Aufbewahrungspflichten einhalten und gleichzeitig DSGVO-konform löschen – kein Widerspruch, sondern eine Frage der richtigen Archivierungsstrategie. Wie SAP ILM beide Anforderungen unter einen Hut bringt.


Revisionssichere SAP-Archivierung bedeutet, dass steuerlich und handelsrechtlich relevante Daten für die gesetzlich vorgeschriebene Dauer unveränderbar, vollständig und jederzeit lesbar aufbewahrt werden. Die zentralen Rechtsgrundlagen sind das HGB (§ 257), die AO (§ 147), die GoBD sowie die DSGVO. SAP ILM (Information Lifecycle Management) bildet alle vier Anforderungen in einem integrierten System ab: Aufbewahrung, Sperrung, Löschung und Nachweisführung.
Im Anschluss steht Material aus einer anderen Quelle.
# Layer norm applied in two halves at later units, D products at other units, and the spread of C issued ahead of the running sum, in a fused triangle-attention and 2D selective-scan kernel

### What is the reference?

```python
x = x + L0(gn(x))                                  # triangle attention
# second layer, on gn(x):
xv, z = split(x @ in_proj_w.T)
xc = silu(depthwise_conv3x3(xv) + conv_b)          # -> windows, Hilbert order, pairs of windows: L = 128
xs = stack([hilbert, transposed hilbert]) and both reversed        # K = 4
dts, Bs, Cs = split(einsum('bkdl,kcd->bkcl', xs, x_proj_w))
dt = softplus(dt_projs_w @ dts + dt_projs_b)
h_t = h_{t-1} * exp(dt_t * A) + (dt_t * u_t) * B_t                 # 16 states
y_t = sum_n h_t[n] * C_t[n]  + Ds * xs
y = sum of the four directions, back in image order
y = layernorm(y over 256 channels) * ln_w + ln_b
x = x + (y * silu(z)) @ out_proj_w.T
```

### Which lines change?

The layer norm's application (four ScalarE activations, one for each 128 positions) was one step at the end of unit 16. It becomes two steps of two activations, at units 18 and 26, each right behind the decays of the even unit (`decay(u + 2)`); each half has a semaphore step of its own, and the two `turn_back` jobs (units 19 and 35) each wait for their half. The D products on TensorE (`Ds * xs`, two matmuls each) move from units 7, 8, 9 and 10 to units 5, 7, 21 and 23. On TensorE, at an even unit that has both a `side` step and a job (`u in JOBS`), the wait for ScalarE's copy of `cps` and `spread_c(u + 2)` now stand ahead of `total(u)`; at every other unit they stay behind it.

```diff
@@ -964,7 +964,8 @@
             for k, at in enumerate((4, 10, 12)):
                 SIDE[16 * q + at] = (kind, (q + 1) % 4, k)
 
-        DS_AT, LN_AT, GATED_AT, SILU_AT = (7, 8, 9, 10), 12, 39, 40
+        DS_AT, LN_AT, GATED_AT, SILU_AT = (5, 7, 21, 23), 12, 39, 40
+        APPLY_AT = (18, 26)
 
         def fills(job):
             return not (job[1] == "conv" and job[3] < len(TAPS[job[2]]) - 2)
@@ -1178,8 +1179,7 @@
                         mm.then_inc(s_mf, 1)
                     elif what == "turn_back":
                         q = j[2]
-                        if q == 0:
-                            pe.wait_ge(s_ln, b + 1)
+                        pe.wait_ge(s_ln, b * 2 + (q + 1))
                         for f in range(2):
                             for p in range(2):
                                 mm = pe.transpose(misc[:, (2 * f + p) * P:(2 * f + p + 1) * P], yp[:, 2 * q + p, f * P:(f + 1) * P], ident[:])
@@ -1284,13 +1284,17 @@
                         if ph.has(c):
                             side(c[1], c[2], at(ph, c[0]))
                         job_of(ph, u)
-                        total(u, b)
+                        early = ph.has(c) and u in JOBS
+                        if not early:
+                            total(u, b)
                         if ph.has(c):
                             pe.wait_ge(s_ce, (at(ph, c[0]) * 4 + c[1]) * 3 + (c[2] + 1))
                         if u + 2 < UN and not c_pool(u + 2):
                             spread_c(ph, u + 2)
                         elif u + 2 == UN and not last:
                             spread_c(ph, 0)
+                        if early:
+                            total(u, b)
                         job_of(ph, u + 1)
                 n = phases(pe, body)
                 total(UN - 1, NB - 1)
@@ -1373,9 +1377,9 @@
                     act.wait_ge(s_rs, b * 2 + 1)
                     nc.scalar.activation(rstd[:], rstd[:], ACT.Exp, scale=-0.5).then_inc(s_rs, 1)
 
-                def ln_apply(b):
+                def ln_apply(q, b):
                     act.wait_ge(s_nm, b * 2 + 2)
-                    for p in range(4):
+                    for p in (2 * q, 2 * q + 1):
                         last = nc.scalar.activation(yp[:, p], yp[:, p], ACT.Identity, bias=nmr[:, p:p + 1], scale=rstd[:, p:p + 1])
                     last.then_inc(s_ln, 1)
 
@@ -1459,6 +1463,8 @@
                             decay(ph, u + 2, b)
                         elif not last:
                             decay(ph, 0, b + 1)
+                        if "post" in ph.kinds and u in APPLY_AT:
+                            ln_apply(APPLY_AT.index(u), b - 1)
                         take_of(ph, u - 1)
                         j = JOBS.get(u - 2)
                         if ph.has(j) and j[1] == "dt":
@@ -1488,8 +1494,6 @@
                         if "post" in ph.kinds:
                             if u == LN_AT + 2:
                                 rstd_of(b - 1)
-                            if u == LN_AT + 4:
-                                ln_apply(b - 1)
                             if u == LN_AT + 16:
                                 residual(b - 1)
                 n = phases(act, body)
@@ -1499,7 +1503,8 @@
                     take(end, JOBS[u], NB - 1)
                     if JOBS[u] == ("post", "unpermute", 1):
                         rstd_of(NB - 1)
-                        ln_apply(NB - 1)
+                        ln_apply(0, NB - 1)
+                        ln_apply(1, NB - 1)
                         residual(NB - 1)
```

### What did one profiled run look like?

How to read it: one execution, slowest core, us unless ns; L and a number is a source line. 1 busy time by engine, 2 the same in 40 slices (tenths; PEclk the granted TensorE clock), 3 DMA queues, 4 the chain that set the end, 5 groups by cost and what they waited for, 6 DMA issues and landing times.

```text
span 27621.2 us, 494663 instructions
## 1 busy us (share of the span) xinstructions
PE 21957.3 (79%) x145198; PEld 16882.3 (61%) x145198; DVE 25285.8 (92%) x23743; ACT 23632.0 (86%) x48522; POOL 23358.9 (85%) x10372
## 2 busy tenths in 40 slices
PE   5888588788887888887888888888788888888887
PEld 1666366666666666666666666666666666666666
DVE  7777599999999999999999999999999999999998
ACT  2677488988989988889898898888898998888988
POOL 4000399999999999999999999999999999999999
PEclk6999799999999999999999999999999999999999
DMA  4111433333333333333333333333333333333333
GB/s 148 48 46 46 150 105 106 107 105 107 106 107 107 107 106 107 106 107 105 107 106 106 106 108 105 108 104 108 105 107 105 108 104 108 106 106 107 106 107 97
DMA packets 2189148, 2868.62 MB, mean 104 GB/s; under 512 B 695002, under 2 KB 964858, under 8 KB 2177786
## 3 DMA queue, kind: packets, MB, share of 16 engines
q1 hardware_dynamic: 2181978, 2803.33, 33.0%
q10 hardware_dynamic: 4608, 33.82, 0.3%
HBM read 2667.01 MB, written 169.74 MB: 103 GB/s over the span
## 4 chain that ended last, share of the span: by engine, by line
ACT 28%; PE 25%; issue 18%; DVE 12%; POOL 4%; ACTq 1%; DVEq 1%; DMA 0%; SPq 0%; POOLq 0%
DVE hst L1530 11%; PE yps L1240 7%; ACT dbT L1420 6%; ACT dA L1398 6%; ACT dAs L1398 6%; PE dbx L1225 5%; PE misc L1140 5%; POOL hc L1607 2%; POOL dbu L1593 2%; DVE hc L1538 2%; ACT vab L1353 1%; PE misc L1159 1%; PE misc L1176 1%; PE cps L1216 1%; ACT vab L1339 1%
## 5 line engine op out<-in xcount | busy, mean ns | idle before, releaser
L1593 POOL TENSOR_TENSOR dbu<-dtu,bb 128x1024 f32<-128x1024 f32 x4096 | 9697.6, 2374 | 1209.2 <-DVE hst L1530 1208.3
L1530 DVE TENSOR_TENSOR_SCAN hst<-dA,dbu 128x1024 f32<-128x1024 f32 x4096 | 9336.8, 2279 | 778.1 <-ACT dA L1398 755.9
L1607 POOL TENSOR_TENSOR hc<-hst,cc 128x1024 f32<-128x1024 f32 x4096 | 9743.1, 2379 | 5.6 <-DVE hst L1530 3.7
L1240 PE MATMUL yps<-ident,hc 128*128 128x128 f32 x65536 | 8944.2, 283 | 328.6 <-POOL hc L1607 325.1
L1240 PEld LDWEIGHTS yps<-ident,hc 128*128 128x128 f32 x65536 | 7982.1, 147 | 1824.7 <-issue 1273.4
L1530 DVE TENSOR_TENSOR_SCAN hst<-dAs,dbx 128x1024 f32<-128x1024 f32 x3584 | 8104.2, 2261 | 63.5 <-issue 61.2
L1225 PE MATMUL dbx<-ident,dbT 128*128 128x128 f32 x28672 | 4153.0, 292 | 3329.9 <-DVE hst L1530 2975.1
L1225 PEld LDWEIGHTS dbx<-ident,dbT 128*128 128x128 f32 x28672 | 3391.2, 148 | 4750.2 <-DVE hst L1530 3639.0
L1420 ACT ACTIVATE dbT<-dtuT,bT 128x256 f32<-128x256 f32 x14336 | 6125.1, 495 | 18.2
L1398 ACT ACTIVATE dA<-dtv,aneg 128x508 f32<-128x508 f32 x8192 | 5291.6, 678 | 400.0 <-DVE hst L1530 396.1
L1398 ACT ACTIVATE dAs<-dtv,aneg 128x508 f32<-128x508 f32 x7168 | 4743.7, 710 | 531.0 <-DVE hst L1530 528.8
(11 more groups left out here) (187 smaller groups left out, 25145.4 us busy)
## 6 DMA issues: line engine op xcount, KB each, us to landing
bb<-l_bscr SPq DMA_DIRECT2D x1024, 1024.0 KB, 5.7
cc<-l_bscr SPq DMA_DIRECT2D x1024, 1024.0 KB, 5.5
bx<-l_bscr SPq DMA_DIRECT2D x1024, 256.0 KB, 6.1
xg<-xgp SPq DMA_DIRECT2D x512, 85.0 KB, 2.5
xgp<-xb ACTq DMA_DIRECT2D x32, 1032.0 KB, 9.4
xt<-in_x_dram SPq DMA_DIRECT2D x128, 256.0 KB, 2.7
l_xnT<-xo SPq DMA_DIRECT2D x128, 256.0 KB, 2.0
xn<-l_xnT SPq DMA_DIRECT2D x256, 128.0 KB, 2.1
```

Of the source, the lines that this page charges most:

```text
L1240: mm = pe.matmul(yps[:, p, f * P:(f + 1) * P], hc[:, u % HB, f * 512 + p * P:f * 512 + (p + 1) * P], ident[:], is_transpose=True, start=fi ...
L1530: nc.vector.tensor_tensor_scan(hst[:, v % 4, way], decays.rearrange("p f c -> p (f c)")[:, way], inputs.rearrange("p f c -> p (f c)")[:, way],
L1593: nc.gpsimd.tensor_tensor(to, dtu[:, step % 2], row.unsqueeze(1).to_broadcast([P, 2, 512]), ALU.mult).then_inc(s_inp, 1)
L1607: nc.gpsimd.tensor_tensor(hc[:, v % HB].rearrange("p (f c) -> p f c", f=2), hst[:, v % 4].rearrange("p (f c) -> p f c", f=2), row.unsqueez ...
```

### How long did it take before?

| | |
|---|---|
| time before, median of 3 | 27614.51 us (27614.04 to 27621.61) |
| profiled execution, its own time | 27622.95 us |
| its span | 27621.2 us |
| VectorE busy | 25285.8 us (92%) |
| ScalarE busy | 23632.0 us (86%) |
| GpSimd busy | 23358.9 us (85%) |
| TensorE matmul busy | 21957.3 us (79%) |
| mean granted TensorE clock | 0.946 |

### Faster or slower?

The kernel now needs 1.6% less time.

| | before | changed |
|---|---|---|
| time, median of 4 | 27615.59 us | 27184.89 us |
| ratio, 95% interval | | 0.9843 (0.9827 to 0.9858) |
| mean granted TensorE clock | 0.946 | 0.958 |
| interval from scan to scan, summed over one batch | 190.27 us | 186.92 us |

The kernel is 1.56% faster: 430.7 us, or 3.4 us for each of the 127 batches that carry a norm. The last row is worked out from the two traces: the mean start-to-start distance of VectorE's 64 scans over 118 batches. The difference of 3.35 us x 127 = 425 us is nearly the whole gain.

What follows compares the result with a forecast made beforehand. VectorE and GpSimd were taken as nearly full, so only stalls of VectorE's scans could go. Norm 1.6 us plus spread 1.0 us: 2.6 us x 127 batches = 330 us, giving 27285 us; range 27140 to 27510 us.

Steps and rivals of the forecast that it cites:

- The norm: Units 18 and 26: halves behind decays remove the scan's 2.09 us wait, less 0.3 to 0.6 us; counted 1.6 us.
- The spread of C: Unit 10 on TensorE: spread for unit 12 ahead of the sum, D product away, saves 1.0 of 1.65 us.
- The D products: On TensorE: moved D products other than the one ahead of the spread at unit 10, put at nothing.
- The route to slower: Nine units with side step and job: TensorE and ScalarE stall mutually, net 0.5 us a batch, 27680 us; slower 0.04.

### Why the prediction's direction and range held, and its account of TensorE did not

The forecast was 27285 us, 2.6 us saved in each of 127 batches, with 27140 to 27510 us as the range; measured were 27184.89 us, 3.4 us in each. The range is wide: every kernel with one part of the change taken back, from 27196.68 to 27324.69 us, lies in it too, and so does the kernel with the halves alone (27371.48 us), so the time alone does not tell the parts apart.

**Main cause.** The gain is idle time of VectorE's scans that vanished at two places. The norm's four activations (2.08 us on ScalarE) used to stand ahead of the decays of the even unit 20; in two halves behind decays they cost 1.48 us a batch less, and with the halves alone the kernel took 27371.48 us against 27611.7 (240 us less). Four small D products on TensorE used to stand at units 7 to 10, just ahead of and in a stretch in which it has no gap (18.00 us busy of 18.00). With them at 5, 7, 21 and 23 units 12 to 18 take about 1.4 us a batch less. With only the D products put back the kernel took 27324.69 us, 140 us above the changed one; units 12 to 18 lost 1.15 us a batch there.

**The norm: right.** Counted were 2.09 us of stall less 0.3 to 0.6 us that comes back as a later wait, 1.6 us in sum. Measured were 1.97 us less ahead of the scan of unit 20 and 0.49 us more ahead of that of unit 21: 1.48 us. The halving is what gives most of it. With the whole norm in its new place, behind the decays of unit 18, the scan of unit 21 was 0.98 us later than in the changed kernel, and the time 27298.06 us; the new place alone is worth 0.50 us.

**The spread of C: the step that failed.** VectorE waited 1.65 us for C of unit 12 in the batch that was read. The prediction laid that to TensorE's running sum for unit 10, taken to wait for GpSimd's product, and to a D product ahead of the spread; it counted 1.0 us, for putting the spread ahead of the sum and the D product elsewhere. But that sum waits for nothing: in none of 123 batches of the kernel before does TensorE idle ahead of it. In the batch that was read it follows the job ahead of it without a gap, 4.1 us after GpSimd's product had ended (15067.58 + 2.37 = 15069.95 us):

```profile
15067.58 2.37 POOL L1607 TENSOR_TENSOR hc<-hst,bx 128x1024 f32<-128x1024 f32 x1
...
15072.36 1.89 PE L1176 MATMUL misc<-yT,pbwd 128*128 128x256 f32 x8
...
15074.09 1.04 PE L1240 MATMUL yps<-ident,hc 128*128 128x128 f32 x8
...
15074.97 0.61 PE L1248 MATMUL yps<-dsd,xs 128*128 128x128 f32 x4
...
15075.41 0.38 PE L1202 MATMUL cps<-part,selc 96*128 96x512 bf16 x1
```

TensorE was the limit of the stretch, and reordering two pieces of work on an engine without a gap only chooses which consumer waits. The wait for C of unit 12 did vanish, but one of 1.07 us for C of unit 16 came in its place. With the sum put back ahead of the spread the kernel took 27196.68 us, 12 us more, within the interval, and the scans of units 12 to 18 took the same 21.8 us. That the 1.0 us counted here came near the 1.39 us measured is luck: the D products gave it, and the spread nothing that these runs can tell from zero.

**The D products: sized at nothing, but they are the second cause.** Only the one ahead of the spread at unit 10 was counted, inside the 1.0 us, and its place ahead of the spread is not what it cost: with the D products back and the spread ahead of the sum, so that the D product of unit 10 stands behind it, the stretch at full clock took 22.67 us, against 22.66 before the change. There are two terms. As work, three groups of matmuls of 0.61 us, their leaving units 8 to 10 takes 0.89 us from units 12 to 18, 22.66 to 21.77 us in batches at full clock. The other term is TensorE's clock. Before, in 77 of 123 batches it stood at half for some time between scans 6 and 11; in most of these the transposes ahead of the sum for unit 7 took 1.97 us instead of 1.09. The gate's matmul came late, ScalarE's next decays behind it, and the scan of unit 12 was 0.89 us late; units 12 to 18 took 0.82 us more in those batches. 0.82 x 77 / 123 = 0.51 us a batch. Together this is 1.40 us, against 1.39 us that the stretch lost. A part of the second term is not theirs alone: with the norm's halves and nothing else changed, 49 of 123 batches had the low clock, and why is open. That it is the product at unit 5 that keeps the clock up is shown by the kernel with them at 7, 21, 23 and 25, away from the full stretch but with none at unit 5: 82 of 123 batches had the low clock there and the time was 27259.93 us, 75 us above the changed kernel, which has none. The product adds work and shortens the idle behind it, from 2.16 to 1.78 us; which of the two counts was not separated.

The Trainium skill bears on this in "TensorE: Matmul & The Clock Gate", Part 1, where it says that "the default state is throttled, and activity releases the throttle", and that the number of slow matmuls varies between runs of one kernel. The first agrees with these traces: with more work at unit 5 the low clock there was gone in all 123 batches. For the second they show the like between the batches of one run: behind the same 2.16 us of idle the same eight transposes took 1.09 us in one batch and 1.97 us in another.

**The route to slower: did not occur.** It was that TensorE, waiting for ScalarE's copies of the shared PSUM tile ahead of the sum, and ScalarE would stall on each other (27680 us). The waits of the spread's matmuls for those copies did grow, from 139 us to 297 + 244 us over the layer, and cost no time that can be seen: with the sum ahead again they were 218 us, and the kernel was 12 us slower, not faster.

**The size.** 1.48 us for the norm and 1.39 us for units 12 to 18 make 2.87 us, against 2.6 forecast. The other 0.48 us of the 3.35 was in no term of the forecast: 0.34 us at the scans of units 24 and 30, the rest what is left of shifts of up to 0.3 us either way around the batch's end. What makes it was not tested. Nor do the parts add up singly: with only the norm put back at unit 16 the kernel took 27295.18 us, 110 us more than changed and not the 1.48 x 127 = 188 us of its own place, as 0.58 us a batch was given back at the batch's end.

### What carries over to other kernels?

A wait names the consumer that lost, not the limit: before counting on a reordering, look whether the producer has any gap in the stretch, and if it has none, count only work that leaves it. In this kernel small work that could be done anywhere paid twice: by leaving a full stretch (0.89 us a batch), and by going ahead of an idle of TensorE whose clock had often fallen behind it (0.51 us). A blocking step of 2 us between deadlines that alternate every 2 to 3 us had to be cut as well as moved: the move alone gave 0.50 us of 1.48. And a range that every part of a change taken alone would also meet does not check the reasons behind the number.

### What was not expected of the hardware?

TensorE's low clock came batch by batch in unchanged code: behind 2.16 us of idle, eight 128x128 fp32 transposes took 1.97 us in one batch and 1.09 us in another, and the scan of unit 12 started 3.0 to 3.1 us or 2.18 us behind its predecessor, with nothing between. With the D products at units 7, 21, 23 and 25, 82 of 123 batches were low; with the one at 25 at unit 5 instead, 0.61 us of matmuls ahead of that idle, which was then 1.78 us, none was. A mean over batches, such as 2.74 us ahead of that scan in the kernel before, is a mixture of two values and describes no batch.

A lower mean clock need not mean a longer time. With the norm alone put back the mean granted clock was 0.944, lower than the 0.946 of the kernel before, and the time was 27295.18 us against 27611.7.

Der rechtliche Rahmen: Vier Regelwerke, ein Ziel

Wer SAP-Daten archiviert, bewegt sich in einem Spannungsfeld aus Aufbewahrungspflichten und Löschungsgeboten. Vier Regelwerke definieren den Rahmen:

HGB § 257 verpflichtet Kaufleute zur Aufbewahrung von Handelsbüchern, Jahresabschlüssen, Buchungsbelegen und Geschäftsbriefen. Die Fristen betragen sechs oder zehn Jahre, je nach Dokumentenart.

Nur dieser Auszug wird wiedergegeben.